Finnish footballer (born 2003)

Asaad Babiker (اسعد بابكر; born 31 August 2003) is a Finnish professional footballer who plays as a winger for Ykkösliiga club FC Lahti.

==Club career==
Born in Cairo, Egypt, Babiker is of Sudanese descent. He immigrated to Finland as a child, and following pressure from a school classmate, joined the academy of Reipas Lahti at the age of eleven.

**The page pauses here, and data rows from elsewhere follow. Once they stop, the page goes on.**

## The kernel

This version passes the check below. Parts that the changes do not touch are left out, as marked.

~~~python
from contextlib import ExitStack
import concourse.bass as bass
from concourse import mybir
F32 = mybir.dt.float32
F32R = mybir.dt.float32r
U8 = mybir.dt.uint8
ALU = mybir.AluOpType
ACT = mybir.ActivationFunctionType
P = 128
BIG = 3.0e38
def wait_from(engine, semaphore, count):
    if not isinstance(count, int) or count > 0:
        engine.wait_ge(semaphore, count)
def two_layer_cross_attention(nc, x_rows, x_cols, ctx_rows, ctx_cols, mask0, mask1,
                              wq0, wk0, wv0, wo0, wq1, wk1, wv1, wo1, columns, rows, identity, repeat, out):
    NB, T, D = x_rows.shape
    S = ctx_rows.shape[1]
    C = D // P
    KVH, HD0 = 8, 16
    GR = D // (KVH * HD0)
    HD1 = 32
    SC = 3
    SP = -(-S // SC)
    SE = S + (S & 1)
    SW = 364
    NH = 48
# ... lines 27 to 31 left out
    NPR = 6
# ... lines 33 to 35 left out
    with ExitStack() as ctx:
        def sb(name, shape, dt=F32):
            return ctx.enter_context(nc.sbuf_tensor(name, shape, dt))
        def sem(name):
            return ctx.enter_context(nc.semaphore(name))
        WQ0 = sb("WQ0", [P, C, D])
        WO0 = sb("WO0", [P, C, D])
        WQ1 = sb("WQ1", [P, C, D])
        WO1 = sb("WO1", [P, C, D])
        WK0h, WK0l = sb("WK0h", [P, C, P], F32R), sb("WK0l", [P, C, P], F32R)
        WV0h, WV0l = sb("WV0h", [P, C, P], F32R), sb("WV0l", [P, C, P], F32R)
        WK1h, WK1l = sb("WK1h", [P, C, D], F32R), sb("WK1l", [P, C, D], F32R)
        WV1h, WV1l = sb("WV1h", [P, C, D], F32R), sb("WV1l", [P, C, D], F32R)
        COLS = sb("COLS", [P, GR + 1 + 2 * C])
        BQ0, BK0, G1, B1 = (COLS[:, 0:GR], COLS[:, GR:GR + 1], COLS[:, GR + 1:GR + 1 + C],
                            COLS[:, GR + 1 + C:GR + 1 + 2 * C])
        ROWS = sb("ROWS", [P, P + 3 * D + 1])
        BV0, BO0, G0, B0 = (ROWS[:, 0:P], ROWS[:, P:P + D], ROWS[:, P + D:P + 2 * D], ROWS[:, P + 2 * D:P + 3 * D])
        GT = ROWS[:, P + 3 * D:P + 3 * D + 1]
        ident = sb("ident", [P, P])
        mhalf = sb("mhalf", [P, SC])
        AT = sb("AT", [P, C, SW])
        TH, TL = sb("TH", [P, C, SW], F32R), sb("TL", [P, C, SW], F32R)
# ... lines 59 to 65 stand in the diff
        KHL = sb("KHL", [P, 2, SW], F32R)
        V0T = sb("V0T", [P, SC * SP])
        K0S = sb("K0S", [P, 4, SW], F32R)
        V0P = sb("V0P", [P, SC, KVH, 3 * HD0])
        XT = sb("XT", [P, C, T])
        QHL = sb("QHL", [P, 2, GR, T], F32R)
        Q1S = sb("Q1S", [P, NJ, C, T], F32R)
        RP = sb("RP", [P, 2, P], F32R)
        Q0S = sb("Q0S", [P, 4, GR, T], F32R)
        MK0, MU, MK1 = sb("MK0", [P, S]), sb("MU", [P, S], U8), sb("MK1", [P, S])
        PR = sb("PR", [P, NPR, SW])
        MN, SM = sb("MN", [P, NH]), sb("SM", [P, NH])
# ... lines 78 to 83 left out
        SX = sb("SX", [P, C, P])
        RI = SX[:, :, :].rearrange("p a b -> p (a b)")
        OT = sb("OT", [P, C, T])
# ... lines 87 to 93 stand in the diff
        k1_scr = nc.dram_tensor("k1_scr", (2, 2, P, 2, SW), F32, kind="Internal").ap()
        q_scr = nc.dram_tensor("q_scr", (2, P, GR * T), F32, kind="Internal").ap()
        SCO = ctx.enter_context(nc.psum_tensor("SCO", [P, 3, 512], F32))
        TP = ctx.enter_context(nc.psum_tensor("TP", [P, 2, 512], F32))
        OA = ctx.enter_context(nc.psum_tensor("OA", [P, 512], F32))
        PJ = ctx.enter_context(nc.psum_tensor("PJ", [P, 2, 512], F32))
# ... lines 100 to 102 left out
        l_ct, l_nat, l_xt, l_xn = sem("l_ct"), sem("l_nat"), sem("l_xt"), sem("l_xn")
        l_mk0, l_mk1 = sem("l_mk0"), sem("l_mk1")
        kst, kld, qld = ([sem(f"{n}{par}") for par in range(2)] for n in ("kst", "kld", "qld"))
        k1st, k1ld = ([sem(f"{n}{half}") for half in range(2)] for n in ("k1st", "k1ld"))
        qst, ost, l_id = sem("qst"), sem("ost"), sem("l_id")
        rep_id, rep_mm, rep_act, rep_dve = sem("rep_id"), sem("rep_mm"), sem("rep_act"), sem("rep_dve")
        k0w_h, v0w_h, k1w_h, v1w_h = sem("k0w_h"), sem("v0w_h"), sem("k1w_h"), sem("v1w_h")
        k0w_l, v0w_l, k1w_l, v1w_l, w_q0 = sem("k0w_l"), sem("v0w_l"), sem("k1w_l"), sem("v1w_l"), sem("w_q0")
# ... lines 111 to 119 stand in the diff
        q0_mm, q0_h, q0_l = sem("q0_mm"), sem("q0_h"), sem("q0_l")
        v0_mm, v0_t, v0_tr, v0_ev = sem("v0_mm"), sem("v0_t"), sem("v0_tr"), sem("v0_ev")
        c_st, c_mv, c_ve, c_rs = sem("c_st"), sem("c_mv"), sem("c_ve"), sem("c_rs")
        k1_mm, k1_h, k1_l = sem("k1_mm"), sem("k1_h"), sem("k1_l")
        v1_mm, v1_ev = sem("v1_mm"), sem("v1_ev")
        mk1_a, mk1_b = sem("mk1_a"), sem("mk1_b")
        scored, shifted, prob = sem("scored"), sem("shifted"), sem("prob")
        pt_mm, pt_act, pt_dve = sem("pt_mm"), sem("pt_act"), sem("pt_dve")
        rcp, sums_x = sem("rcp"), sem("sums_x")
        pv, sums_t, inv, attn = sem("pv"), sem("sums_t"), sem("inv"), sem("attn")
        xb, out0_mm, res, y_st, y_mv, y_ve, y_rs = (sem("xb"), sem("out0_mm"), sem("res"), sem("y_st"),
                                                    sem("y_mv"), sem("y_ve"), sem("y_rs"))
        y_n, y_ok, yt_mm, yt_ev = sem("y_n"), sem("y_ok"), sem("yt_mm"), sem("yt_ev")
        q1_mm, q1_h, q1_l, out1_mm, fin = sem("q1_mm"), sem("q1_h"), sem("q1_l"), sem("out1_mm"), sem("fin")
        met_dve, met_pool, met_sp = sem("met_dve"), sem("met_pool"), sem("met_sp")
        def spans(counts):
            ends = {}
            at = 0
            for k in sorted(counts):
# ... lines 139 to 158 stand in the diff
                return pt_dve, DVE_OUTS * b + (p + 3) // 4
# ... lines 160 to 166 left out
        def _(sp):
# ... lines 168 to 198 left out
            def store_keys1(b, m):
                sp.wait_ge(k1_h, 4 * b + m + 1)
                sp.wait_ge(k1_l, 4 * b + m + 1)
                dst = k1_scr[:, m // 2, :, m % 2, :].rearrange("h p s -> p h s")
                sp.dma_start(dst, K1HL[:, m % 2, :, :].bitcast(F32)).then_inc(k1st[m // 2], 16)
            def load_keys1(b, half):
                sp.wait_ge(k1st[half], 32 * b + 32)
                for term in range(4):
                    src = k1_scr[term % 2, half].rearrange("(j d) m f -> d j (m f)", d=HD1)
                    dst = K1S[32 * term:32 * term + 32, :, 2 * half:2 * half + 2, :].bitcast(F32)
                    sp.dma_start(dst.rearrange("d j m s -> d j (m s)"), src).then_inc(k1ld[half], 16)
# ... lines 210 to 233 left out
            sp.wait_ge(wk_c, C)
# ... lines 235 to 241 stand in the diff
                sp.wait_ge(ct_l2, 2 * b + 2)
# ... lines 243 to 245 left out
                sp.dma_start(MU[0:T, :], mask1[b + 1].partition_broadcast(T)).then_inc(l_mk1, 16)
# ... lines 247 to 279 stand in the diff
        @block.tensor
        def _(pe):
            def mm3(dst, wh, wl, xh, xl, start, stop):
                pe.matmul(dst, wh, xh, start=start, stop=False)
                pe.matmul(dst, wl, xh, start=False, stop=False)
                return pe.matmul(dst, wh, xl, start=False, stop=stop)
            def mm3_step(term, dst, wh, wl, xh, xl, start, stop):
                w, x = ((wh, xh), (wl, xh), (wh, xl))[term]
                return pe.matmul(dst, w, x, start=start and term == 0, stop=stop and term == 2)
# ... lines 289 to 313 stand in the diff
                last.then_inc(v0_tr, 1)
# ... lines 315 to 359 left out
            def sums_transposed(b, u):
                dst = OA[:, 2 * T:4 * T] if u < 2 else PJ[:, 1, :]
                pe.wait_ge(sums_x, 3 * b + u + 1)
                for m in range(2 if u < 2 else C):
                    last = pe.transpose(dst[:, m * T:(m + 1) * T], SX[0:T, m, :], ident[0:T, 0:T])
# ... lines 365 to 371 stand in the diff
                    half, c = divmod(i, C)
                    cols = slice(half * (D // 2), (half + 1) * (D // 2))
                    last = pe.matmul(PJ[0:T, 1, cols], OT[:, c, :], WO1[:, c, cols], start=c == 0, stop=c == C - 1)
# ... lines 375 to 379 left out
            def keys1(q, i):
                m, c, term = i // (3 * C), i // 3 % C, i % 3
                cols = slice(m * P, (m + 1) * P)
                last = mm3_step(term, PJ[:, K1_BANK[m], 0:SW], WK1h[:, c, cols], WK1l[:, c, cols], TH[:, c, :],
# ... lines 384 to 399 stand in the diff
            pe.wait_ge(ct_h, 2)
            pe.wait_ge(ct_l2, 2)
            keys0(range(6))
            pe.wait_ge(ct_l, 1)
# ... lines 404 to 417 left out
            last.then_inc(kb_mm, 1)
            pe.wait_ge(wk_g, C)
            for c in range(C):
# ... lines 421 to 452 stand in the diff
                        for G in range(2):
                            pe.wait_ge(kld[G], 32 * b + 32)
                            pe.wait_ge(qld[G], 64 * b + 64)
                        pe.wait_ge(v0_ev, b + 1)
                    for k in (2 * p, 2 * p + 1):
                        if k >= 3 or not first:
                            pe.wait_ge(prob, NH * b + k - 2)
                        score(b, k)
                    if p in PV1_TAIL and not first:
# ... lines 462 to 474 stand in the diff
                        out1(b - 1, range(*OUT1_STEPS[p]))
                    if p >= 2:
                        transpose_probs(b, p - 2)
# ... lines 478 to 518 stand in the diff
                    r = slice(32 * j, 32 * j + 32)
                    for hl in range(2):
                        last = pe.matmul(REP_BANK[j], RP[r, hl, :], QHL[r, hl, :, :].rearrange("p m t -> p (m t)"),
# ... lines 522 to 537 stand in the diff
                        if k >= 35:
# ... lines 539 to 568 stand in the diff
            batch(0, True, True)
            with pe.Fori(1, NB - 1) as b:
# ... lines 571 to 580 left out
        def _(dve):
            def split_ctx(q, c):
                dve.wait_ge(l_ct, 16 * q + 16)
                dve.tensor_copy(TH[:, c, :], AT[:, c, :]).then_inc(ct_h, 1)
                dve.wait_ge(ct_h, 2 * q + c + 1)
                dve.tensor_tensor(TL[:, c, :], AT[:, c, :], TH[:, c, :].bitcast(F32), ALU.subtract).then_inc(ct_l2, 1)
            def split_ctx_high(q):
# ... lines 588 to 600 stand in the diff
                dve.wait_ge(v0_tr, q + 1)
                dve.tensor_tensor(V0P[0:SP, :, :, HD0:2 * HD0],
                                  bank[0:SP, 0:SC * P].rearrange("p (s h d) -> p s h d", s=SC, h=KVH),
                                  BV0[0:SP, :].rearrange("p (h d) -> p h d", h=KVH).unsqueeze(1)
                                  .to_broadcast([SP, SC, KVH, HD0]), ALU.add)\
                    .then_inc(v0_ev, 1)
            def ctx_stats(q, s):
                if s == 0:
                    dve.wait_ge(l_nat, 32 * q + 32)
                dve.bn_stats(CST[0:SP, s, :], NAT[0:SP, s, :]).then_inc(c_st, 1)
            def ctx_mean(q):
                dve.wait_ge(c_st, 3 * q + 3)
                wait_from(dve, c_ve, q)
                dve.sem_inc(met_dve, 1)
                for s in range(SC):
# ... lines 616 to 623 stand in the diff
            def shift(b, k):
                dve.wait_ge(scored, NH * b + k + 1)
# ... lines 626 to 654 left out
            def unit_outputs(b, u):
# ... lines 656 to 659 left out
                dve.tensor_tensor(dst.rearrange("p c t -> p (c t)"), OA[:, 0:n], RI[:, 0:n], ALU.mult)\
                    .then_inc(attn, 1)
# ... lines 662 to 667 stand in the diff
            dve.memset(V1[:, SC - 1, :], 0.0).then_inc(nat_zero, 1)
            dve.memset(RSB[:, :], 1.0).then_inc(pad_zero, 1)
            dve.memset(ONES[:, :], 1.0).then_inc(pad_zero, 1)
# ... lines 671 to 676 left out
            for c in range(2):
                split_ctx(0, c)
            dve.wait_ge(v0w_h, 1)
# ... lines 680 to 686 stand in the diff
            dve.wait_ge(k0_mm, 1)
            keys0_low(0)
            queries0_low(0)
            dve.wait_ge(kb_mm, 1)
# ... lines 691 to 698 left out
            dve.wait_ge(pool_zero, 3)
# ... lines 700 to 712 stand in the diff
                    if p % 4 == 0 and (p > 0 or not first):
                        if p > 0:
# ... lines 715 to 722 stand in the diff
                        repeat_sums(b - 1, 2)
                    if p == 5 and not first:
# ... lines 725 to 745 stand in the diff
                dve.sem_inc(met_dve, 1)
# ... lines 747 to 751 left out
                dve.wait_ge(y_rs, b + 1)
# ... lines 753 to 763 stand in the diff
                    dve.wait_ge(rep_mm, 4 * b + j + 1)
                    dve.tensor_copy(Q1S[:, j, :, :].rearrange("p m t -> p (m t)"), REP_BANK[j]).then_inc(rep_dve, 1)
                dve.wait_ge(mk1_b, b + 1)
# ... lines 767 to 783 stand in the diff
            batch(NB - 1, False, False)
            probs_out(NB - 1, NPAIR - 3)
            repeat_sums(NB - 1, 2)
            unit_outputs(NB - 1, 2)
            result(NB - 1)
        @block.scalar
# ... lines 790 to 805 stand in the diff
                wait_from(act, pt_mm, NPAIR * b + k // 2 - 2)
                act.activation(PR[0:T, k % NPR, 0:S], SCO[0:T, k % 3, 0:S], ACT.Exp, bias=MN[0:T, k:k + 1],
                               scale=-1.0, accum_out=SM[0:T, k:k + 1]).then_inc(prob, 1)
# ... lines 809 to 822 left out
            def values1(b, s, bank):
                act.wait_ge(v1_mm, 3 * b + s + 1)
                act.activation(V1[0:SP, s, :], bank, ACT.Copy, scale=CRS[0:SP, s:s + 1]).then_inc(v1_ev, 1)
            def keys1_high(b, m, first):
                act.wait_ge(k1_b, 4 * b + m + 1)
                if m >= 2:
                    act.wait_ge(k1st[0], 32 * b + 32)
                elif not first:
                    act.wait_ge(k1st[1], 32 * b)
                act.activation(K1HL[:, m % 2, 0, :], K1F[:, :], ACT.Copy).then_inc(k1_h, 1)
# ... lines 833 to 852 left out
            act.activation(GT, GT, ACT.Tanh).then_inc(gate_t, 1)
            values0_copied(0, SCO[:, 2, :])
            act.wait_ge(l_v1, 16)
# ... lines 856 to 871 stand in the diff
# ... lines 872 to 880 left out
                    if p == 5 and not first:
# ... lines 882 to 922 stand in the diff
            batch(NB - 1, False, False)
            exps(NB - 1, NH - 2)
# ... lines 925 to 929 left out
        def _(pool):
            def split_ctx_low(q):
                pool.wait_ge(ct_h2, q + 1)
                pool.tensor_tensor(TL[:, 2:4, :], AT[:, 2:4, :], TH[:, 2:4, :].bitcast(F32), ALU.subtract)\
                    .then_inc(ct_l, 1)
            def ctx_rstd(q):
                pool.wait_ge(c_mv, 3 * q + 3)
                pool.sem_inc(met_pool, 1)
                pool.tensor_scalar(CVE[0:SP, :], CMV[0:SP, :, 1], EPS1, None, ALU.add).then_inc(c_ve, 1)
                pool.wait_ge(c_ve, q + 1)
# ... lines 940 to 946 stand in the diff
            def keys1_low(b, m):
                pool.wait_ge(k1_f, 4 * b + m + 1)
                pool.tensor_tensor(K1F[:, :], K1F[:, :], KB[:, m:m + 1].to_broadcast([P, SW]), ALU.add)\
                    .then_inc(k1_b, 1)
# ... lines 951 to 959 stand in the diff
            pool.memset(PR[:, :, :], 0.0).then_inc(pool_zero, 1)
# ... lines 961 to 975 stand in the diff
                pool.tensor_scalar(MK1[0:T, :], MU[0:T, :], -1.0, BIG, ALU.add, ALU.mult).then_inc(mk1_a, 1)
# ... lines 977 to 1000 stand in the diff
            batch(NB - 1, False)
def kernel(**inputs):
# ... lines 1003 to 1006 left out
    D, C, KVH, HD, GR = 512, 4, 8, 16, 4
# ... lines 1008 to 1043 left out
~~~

In 2021, he signed his first contract with the club's parent side, Lahti, allowing him to represent both teams in official competitions. In February of the same year, he made his professional debut, coming on as a late second-half substitute for Lassi Forss in a 1–1 Finnish Cup draw with HJK Helsinki on 6 February.

In his first season, he featured predominantly for Reipas in the third-tier Kakkonen, scoring four goals, including a brace against KuFu-98 in August. The following year he failed to feature for Lahti, despite scoring eight goals in twenty-two Kakkonen appearances for Reipas.

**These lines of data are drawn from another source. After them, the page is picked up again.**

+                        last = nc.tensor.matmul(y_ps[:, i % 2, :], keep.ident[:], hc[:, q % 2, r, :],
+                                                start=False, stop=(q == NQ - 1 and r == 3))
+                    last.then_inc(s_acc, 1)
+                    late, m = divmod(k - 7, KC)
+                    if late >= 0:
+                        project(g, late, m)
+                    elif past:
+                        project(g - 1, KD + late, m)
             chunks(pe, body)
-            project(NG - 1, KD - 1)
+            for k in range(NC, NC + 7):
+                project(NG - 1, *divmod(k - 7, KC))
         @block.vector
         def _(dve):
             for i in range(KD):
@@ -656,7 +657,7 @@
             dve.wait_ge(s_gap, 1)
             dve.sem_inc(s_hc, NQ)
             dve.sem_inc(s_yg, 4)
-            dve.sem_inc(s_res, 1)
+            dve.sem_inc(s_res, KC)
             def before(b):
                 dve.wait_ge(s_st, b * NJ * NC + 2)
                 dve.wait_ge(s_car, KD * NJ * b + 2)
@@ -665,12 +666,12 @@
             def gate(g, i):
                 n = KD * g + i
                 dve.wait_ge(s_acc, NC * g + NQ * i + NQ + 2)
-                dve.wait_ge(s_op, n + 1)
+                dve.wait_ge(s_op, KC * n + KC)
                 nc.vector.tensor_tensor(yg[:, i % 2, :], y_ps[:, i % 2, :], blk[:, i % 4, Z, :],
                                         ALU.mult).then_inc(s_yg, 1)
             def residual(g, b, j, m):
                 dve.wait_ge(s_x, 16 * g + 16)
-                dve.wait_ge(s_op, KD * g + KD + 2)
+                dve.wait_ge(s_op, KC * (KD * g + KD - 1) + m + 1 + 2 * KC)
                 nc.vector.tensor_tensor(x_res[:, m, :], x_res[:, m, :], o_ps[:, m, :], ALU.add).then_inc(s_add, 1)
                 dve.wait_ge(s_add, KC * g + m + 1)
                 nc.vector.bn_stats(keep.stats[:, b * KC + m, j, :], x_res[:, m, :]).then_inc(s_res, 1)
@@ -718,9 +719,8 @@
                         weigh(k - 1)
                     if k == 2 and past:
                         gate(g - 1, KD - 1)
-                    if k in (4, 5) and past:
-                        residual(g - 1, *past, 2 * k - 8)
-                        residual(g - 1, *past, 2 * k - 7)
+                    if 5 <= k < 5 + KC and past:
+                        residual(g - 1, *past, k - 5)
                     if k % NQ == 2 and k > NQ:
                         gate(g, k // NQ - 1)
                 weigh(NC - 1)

He returned to Lahti's first team again on 28 January 2023, coming on as a second-half substitute for Daniel Koskipalo in a Finnish League Cup game, as Lahti lost 2–0 to Honka. His prolific goal-scoring form for Reipas continued, as he scored another brace in a 3–1 win against Tikkurilan Palloseura (TiPS) on 26 August.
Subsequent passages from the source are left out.